I actually really enjoyed the book (even with the rather clunky writing and unsubtle characterizations), and then the ending comes and I start screaming "What? You've gotta be kidding me!" It betrayed the entire premise of the book. It betrayed the characters. It certainly betrayed the reader. I will never read another book by this purveyor of pulp, and I refuse to go see the movie unless I am assured beforehand that they have re-written the ending so it makes sense with the rest of the story.

Specifically, and these are spoilers: what I got from the book was that the mother was so determined to save her older daughter, Kate, that she had totally lost her moorings. Kate was suffering unbearably, and so were her other children and her husband. So Anna, the younger daughter, takes a stand on Kate's behalf, and says stop, Kate should decide when enough is enough and this is it. Kate has decided she has fought through ten years of misery just to take another breath, but that's not enough. She wants a quality of life that she just can't have. So she is going to step back, let her sister and her family live their lives, and accept her own lot in life.
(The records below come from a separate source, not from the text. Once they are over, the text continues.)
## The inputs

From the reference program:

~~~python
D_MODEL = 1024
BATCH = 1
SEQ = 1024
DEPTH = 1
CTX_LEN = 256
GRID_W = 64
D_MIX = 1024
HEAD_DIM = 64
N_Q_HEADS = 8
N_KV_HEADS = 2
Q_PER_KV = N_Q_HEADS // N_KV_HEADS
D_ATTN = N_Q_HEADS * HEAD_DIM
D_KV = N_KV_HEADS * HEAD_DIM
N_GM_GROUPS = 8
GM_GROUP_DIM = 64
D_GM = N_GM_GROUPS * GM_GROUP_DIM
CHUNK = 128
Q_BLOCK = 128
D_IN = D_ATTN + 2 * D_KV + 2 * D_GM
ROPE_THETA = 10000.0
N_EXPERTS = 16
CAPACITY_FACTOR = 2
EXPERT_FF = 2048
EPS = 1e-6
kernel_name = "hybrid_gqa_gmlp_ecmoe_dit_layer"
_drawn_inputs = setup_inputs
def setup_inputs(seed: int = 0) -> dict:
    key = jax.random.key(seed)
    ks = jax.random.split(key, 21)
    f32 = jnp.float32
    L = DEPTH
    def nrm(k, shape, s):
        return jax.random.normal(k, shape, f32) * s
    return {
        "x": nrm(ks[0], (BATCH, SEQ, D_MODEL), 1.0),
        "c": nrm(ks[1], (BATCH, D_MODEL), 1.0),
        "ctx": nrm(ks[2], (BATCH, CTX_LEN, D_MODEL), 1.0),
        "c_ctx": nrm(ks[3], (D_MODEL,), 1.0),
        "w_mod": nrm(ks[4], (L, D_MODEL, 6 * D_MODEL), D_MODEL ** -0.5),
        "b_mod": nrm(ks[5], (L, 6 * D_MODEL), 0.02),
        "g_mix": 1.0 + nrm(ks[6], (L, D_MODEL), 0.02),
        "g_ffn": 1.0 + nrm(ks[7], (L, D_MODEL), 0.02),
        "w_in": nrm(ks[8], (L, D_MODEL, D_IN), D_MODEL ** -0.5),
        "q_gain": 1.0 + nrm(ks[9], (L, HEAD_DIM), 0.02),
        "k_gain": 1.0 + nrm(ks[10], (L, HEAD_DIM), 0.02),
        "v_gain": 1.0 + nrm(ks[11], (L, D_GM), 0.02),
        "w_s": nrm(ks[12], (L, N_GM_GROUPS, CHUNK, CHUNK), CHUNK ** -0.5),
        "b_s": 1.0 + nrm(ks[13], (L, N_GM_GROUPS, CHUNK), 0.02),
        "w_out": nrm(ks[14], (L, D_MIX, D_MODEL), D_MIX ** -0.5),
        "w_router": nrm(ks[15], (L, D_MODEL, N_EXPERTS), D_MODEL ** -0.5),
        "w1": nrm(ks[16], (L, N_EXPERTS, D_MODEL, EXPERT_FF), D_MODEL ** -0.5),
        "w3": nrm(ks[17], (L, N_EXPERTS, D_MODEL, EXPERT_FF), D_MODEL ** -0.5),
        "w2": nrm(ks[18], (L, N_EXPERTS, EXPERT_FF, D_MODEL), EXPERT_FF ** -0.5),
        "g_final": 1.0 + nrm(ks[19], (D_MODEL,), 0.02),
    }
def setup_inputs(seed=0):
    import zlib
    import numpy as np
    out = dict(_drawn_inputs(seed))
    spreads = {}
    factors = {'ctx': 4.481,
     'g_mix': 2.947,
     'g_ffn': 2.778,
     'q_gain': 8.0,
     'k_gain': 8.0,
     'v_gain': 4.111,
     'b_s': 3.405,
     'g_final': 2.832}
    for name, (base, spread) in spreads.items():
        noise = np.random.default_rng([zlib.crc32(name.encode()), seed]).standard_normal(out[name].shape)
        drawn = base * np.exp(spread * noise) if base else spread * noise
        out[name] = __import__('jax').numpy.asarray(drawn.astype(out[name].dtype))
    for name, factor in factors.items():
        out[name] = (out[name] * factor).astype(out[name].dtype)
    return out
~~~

I thought that was a very moving and interesting perspective.

Then, the end of this stupid book happens. Anna and Kate win their court case. They get to make their own medical decisions. Except they don't. "Fate" intervenes. Anna is killed in a stupid, cheap car crash. And suddenly her kidney, which was the point of the whole book, is basically up for grabs. So Kate just takes it. Even though the whole point of her character throughout the book was that she was done with medical procedures, suddenly the fact that her sister is a dead donor, instead of a perfectly willing live donor, makes her change her whole philosophy. And she takes the kidney. And she lives. So, it turns out that the mother was right all along. The girls were just "acting out," I guess. If they had just accepted one more medical procedure, everything would have been rosy. The whole premise of the book as I understood it -- that sometimes adolescents can see things adults can't, and can earn the right to determine their own destiny -- was just total b.s. Mommy always knows best. Oh, I cannot begin to express how I hated this conclusion. It made me feel like the entire book was an ugly practical joke.